Procedural programming vs OOP

Using object-oriented programming (OOP) and dependency injection (DI) can significantly improve the quality and maintainability of code compared to a procedural approach with global variables and functions. Here's a simple comparison demonstrating these benefits:

Procedural Approach: Global Variables and Functions

# Global configuration
database_config = {
    'host': 'localhost',
    'port': 3306,
    'user': 'user',
    'password': 'pass'
}

def connect_to_database():
    print(f"Connecting to database on {database_config['host']}...")
    # Assume connection is made
    return "database_connection"

def fetch_user(database_connection, user_id):
    print(f"Fetching user {user_id} using {database_connection}")
    # Fetch user logic
    return {'id': user_id, 'name': 'John Doe'}

# Usage
db_connection = connect_to_database()
user = fetch_user(db_connection, 1)
  • Code duplication: database_config must be passed or accessed globally across multiple functions.

  • Testing difficulties: Simulating a database connection or configuration involves manipulating global state, which is prone to errors.

  • High connectivity: Functions directly depend on global state and specific implementations.

OOP + DI approach

from typing import Dict, Optional
from abc import ABC, abstractmethod

class DatabaseConnection(ABC):
    @abstractmethod
    def connect(self):
        pass

    @abstractmethod
    def fetch_user(self, user_id: int) -> Dict:
        pass

class MySQLConnection(DatabaseConnection):
    def __init__(self, config: Dict[str, str]):
        self.config = config

    def connect(self):
        print(f"Connecting to MySQL database on {self.config['host']}...")
        # Assume connection is made

    def fetch_user(self, user_id: int) -> Dict:
        print(f"Fetching user {user_id} from MySQL")
        return {'id': user_id, 'name': 'John Doe'}

class UserService:
    def __init__(self, db_connection: DatabaseConnection):
        self.db_connection = db_connection

    def get_user(self, user_id: int) -> Dict:
        return self.db_connection.fetch_user(user_id)

# Configuration and DI
config = {
    'host': 'localhost',
    'port': 3306,
    'user': 'user',
    'password': 'pass'
}
db = MySQLConnection(config)
db.connect()
user_service = UserService(db)
user = user_service.get_user(1)
  • Reduced code duplication: The database configuration is encapsulated in a connection object.

  • DI capabilities: Easy to replace MySQLConnection to another database connection class, for example PostgresConnectionwithout changing the code UserService.

  • Encapsulation and abstraction: The implementation details of how users are retrieved or how the database is connected are hidden from view.

  • Convenience of mocking and testing: UserService can be easily tested by injecting a stub DatabaseConnection.

  • Object lifetime management: The lifecycle of database connections can be managed in more detail (for example, using context managers).

  • Using OOP principles: Demonstrates inheritance (abstract base class), polymorphism (implementation of abstract methods), and protocols (interfaces defined DatabaseConnection).

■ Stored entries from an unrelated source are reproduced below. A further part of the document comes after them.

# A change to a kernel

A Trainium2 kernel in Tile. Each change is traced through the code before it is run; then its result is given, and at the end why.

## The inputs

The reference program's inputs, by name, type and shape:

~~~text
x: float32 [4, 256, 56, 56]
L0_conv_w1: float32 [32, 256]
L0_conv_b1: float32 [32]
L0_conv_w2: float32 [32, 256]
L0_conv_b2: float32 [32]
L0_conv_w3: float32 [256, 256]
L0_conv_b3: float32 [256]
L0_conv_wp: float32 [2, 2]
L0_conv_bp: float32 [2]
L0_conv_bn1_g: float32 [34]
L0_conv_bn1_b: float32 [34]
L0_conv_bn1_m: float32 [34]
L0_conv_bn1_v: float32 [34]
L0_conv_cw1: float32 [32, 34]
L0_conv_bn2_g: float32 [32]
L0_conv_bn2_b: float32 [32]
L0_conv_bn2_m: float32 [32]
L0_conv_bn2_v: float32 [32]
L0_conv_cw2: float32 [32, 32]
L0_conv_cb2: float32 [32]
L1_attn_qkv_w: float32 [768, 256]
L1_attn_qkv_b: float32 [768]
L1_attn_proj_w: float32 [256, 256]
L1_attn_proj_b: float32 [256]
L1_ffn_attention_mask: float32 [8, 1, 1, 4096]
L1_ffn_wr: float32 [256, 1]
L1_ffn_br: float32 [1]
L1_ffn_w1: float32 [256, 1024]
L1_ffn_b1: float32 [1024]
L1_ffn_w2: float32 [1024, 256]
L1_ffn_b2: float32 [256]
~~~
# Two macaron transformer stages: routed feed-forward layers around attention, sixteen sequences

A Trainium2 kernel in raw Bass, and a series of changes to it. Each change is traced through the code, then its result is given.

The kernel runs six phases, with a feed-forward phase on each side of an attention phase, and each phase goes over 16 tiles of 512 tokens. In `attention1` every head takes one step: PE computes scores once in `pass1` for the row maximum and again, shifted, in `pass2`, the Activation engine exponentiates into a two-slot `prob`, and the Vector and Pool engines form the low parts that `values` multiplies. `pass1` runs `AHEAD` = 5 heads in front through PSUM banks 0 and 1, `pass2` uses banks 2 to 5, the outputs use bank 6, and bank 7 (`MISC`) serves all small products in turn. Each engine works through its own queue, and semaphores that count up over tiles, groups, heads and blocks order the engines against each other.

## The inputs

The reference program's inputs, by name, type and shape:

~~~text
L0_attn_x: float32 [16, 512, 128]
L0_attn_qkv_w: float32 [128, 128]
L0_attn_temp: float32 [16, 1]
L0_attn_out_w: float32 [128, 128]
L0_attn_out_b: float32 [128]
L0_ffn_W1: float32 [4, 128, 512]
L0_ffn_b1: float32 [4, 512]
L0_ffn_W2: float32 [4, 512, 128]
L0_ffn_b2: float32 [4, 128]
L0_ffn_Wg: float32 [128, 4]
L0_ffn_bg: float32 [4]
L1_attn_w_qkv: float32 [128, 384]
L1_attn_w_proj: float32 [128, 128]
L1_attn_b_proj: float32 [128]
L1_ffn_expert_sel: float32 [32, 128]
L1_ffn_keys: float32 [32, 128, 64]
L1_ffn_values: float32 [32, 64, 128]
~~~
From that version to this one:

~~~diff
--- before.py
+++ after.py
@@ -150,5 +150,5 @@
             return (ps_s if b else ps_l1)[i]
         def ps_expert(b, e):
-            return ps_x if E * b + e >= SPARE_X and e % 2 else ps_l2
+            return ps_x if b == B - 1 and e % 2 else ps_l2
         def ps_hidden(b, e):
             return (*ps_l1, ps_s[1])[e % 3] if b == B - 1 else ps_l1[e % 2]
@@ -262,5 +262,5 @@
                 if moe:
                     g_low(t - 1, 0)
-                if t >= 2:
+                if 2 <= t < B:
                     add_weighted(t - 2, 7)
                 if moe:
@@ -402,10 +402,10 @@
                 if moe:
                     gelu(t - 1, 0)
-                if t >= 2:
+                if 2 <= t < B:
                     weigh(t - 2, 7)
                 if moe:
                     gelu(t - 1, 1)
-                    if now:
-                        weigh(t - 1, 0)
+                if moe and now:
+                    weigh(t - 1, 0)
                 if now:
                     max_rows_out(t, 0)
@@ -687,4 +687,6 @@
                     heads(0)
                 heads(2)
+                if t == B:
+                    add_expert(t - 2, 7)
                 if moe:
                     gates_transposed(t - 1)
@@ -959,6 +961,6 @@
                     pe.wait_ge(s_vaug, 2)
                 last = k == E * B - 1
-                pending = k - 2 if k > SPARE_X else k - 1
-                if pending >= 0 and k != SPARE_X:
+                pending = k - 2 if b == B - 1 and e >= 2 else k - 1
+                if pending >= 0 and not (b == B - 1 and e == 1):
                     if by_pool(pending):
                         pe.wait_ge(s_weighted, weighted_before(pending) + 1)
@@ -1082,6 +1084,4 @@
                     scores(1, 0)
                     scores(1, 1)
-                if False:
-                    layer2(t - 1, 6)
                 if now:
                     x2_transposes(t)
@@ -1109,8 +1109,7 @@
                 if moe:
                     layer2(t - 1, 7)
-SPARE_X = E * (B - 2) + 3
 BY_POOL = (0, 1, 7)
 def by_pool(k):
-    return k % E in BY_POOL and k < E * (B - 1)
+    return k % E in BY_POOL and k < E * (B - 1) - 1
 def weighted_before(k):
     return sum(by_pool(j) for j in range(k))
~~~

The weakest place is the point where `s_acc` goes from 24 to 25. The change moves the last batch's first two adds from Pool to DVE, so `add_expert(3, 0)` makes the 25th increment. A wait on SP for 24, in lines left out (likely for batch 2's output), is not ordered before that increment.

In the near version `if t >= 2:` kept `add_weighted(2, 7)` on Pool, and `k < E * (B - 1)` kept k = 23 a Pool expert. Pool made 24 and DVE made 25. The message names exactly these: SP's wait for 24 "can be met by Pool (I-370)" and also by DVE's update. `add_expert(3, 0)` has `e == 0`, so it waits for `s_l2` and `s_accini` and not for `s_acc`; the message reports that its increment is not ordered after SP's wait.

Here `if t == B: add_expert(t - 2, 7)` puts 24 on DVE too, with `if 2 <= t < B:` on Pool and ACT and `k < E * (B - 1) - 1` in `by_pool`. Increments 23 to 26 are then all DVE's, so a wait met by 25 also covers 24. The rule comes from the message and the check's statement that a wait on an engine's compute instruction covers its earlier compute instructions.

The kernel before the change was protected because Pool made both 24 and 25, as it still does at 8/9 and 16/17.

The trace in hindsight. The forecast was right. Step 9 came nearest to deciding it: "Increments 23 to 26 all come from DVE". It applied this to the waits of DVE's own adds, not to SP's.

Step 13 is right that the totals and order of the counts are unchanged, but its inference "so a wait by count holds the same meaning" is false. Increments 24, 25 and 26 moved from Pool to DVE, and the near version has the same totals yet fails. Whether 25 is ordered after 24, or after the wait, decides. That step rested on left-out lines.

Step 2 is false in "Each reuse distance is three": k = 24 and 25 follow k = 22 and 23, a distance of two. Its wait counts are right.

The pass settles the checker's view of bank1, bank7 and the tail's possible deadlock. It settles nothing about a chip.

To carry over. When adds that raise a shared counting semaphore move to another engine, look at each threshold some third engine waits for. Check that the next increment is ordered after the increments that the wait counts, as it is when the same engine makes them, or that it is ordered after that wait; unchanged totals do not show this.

By structuring an application using OOP and DI, the code becomes more modular, easier to test, and flexible to changes such as replacing dependencies or changing configuration.

Creating a program

All examples and more detailed information with comments can be found in repositories

Start of a new project

A small checklist:

1. Manage Projects and Dependencies with Poetry

poetry new python-app-architecture-demo

This command will create a minimal directory structure: separate folders for the application and tests, a project metainformation file pyproject.tomllocal dependency files and git configurations.

2. Version Control with Git

Initialize git:

git init

Add a file .gitignore to exclude unnecessary files from your repository. Use standard .gitignoreprovided by GitHub and add the rest of the exceptions like .DS_Store for macOS and editors folder (.idea, .vscode, .zedetc):

wget -O .gitignore https://raw.githubusercontent.com/github/gitignore/main/Python.gitignore
echo .DS_Store >> .gitignore

3. Dependency management

Install your project's dependencies using poetry:

poetry add fastapi pytest aiogram

You can install all dependencies later using:

poetry install

Consult each library's official documentation if you need more specific instructions.

4. Configuration files

Create a file config.py to centralize application settings is a common and effective approach.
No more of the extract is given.